*DATA SHOWN*
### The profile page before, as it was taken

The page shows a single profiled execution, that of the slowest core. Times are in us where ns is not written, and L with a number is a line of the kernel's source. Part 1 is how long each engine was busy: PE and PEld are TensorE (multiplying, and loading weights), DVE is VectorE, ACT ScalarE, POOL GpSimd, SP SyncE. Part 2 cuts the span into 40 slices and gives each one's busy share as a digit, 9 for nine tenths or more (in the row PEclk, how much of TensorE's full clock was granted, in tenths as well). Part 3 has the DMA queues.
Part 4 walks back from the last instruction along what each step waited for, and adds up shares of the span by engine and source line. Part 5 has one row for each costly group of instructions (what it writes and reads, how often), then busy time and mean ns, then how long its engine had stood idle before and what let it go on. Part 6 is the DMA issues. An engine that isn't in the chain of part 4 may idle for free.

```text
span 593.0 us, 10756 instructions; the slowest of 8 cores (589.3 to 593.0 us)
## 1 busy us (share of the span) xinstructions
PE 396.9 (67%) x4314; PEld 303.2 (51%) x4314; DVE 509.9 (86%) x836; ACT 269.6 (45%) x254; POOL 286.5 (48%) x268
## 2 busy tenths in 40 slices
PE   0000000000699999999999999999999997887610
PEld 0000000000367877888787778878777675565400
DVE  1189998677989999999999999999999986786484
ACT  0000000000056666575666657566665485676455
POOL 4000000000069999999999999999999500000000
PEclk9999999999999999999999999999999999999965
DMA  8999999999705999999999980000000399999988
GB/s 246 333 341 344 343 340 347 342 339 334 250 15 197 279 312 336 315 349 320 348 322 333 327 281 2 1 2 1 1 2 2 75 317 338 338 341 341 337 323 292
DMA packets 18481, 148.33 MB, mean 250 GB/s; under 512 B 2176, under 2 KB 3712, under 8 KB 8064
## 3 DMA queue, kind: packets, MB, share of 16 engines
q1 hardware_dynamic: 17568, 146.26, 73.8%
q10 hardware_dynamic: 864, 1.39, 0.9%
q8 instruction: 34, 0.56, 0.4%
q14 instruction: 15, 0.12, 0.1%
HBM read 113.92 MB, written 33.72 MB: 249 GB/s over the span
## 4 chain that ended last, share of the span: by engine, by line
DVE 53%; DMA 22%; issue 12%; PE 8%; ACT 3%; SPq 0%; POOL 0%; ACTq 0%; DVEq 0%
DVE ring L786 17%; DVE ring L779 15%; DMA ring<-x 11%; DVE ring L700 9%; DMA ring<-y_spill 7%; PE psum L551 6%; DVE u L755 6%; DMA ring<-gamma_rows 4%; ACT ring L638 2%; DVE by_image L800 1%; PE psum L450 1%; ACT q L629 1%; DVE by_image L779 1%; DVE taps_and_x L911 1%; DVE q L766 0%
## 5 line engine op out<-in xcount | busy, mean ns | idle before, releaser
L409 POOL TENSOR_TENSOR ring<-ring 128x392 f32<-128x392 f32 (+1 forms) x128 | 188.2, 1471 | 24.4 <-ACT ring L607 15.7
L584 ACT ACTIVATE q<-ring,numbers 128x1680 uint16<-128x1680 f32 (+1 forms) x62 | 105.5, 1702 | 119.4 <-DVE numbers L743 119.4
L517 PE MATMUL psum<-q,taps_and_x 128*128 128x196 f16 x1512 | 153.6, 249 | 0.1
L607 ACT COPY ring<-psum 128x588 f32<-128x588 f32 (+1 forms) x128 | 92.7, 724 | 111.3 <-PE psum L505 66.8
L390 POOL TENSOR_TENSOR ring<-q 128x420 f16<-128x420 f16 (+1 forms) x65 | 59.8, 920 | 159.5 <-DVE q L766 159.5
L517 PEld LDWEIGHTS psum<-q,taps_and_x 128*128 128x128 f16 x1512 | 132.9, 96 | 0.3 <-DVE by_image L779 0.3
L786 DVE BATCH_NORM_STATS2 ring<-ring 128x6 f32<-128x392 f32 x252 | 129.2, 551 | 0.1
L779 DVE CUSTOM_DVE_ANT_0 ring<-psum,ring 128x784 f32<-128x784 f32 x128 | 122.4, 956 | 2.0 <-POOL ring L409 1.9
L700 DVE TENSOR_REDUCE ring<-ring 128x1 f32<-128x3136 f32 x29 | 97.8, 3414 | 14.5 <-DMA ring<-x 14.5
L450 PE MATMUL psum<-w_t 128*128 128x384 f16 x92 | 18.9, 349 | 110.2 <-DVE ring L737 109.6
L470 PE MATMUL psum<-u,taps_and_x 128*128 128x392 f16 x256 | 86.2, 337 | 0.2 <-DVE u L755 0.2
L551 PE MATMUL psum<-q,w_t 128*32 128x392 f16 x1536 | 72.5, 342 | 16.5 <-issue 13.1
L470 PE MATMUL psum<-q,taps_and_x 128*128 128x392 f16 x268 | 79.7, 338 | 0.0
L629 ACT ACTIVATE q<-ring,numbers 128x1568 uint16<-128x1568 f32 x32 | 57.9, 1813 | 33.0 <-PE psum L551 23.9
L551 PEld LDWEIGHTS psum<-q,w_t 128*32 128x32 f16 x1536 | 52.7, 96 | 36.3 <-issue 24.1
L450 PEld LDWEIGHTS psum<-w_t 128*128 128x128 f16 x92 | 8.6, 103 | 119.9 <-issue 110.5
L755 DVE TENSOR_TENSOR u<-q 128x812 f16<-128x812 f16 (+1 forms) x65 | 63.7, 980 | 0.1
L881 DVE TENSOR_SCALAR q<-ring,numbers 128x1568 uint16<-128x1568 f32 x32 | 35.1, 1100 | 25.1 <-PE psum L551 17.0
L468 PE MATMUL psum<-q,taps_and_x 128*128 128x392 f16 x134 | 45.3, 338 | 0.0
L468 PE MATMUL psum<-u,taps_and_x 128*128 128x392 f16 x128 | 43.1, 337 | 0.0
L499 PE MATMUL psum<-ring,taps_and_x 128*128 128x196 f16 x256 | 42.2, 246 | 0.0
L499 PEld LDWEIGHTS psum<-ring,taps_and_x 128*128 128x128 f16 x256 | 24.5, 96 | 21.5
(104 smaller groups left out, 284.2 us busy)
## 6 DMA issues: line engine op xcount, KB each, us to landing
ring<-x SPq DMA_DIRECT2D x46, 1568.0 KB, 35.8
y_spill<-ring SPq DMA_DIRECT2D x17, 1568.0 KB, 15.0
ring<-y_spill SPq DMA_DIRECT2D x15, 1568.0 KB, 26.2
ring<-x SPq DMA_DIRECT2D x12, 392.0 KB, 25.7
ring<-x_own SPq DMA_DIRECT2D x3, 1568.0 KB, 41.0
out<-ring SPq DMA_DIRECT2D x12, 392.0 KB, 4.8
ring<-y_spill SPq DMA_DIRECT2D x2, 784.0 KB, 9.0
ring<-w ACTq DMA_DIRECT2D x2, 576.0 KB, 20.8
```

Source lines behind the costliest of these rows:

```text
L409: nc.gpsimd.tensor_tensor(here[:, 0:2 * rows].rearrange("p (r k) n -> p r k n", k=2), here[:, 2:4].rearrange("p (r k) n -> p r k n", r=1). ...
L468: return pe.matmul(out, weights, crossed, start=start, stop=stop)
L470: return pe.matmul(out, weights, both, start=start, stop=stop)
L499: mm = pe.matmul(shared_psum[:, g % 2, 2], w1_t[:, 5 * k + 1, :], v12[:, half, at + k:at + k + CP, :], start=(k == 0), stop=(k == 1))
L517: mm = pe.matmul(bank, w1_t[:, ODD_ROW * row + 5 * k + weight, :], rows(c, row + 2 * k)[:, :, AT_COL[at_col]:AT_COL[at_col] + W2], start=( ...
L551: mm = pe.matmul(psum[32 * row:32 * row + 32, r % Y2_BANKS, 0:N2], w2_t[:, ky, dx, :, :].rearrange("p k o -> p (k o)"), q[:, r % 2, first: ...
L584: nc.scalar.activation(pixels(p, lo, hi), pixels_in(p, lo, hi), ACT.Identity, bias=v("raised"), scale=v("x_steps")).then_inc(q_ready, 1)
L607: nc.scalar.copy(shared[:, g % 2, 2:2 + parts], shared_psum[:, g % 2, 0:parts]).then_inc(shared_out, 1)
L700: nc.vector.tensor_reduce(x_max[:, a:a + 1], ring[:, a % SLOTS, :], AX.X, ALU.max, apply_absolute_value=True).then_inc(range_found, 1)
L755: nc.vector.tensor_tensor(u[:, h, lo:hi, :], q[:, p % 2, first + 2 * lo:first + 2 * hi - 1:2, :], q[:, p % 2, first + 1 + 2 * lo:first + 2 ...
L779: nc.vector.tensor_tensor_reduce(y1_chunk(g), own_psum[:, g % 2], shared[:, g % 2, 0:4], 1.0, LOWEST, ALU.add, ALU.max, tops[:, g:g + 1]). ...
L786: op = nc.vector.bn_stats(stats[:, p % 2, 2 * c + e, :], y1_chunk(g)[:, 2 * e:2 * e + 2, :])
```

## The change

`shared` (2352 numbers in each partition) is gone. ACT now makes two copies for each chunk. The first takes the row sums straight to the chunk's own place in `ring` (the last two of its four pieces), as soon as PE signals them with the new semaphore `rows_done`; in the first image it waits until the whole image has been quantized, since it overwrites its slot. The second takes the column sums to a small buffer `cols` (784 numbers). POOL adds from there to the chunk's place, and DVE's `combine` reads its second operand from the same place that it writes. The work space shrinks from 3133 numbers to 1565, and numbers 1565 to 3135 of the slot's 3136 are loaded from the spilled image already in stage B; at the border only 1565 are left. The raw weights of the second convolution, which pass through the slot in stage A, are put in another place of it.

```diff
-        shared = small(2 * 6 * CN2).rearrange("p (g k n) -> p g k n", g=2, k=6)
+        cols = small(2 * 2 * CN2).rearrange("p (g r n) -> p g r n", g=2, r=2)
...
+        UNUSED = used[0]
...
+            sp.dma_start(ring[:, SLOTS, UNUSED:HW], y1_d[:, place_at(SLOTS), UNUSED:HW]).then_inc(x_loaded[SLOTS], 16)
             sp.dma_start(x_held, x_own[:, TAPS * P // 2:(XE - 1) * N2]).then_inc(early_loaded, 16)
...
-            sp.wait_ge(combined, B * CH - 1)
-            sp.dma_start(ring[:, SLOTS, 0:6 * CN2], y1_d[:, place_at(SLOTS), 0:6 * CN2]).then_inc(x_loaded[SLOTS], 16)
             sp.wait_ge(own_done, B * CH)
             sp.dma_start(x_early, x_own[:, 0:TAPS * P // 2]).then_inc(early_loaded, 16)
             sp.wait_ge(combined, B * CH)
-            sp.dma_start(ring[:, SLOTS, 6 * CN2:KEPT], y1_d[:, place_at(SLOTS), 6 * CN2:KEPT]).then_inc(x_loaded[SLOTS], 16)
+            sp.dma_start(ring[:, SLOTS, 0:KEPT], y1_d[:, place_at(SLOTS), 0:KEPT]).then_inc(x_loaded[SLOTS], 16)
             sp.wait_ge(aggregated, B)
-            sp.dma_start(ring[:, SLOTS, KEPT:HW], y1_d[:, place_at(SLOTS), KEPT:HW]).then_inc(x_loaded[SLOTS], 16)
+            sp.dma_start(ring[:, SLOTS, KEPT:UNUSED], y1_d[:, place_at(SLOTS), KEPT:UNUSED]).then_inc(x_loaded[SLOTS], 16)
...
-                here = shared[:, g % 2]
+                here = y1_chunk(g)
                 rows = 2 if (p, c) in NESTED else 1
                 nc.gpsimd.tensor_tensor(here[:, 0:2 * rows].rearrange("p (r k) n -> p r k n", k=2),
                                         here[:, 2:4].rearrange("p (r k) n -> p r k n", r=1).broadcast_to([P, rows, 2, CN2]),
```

...

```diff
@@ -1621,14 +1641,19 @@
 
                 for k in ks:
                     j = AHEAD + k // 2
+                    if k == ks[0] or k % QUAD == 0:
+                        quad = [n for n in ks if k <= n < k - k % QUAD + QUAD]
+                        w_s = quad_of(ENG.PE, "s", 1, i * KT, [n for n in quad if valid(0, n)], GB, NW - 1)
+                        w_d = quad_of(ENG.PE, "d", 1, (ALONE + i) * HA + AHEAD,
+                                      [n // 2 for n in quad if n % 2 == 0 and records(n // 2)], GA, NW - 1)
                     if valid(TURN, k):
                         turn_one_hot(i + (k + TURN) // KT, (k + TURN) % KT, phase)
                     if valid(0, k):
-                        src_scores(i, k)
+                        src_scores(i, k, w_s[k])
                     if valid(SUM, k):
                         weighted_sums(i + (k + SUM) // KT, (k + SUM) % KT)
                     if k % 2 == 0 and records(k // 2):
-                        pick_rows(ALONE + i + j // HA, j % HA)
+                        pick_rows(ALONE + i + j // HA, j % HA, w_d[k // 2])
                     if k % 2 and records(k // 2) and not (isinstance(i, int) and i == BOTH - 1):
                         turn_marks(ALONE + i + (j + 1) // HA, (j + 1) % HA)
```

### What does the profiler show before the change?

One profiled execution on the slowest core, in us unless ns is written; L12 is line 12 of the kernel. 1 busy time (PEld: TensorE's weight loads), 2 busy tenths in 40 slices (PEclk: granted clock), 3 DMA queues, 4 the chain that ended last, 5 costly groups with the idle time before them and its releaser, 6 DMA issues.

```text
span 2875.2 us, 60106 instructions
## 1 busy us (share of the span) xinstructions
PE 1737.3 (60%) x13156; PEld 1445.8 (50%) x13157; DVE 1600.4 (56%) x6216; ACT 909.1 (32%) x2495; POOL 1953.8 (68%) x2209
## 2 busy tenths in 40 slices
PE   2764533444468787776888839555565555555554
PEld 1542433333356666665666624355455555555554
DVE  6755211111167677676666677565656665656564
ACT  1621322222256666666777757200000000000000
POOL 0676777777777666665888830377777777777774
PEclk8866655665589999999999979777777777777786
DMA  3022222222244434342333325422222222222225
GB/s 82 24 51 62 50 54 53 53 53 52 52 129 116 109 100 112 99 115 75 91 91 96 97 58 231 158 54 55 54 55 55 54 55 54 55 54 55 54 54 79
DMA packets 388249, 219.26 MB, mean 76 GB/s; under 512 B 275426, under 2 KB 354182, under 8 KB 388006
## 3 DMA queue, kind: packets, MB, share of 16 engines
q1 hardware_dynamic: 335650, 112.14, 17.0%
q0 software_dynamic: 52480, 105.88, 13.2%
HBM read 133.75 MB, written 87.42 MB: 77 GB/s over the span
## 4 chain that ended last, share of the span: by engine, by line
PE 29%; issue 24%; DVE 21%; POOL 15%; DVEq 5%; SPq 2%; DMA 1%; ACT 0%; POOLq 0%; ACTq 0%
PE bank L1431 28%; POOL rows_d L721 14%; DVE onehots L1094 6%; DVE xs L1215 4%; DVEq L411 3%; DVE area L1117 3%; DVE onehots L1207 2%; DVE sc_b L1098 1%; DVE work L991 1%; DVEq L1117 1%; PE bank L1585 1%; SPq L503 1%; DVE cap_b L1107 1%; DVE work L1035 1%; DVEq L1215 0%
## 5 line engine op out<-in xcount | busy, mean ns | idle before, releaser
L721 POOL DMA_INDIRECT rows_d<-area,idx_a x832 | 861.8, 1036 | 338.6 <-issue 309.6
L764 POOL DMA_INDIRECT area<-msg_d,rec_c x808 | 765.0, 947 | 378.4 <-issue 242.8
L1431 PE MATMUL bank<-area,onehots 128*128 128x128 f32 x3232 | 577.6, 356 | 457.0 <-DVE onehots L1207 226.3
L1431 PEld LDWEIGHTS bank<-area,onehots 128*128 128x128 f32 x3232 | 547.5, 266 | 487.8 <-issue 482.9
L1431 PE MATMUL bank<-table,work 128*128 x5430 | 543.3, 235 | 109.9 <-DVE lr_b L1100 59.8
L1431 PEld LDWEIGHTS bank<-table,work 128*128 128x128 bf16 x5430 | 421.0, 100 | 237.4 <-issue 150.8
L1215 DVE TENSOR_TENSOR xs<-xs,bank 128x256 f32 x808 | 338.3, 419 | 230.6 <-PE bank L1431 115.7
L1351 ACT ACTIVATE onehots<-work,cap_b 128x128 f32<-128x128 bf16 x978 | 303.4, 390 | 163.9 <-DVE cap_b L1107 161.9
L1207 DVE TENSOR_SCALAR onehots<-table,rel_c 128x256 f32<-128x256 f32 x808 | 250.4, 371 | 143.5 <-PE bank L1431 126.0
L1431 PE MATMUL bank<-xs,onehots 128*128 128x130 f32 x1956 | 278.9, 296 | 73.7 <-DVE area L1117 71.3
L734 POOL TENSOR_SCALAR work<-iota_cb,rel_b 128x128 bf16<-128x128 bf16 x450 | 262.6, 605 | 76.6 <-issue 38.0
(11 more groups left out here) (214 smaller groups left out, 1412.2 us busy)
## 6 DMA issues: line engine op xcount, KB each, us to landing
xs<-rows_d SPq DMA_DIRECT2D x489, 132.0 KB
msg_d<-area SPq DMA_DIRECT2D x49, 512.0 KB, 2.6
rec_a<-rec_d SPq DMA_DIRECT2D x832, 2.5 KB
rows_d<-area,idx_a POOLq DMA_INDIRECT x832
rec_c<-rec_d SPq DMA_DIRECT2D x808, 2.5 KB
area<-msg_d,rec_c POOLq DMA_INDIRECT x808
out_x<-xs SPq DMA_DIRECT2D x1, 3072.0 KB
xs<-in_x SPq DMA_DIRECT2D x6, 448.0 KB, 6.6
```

*PROBLEM TO WORK ON*
Among the lines above, find those with the string "valid" and copy them.

*ANSWER FOR THIS EXERCISE*
+                        w_s = quad_of(ENG.PE, "s", 1, i * KT, [n for n in quad if valid(0, n)], GB, NW - 1)
                     if valid(TURN, k):
                     if valid(0, k):
                     if valid(SUM, k):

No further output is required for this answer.